Planetary scientists are racing to establish the origin of a bright fireball seen over parts of the UK on 14 September – the evidence so far points to it being space junk rather than a meteor
Space
15 September 2022
Planetary scientists are working to establish the origin of a bright fireball seen over Scotland, Northern Ireland and northern England on the evening of 14 September.
The spectacular event, spotted at about 10pm local time, was caught in numerous videos on social media, which showed a dazzling whitish-green light moving at speed across the sky, in some cases with a trail of glowing material behind it.
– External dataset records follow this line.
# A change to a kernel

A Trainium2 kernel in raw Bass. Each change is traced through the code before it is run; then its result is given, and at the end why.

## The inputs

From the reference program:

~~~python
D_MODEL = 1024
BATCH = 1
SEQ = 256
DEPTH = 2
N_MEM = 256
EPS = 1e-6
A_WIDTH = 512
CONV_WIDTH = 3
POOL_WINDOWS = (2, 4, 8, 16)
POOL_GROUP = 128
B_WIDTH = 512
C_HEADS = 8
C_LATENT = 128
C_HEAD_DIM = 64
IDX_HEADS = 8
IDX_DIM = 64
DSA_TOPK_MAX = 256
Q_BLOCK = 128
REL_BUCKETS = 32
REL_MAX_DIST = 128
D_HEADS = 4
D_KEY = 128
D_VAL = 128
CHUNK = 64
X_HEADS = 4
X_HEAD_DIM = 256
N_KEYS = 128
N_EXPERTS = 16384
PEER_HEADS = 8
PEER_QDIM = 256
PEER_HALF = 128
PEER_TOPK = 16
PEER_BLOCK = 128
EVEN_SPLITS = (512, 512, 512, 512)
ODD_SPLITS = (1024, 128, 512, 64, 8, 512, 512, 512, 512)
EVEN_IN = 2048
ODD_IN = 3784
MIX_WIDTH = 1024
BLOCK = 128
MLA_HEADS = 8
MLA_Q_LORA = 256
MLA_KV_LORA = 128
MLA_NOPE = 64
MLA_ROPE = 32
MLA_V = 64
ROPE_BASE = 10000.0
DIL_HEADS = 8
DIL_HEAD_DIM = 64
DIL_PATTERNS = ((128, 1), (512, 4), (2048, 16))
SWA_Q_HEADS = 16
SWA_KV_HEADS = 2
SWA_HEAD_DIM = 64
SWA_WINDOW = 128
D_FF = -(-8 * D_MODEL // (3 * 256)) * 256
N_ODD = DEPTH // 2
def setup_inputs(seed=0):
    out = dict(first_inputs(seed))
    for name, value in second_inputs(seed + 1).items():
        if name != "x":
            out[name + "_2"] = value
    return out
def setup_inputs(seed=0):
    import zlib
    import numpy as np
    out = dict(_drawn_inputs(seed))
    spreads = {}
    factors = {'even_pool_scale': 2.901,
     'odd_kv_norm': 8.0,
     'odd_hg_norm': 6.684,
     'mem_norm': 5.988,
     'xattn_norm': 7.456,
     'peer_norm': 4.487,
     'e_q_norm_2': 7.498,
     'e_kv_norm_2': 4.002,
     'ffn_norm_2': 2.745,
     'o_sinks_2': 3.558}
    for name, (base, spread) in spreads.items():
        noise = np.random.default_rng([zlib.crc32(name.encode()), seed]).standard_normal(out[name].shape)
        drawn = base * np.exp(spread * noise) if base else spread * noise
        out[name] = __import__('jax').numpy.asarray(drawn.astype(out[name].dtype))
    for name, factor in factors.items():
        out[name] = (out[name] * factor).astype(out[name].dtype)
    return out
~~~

At the time of writing, around 900 eyewitness accounts had been submitted to an international catalogue of fireball events maintained by the American Meteor Society and the International Meteor Organization. Some observers even reported hearing a rumble following the event, which initial analysis suggests occurred over a region near the islands of Islay and Arran in Scotland.
It isn’t yet clear if the fireball was the result of a meteoroid – a natural space rock – entering Earth’s atmosphere and becoming a meteor, or the re-entry of a piece of debris from human space activity, although early evidence does point to the latter.
“There is a reasonably high chance that this is space junk, unfortunately. [The fireball] had a very shallow entry angle, a substantial amount of fragmentation, which is typical of space junk, and it looks slowish. Space rocks tend to be a bit faster. However, we’re still crunching the numbers to get a good estimate on the velocity which will tell us for sure whether this is space rock or space not,” says Luke Daly, a planetary scientist at the University of Glasgow, UK, and member of the UK Fireball Alliance.
“Meteors typically enter the atmosphere at very high speeds, 75 to 80 thousand miles per hour,” says John Maclean at the UK Meteor Network, whose cameras captured the phenomenon. This would equate to between about 121 and 129 thousand kilometres per hour. “Space junk would be much slower, at maybe 25 to 30 thousand miles per hour depending on the original orbit velocity.”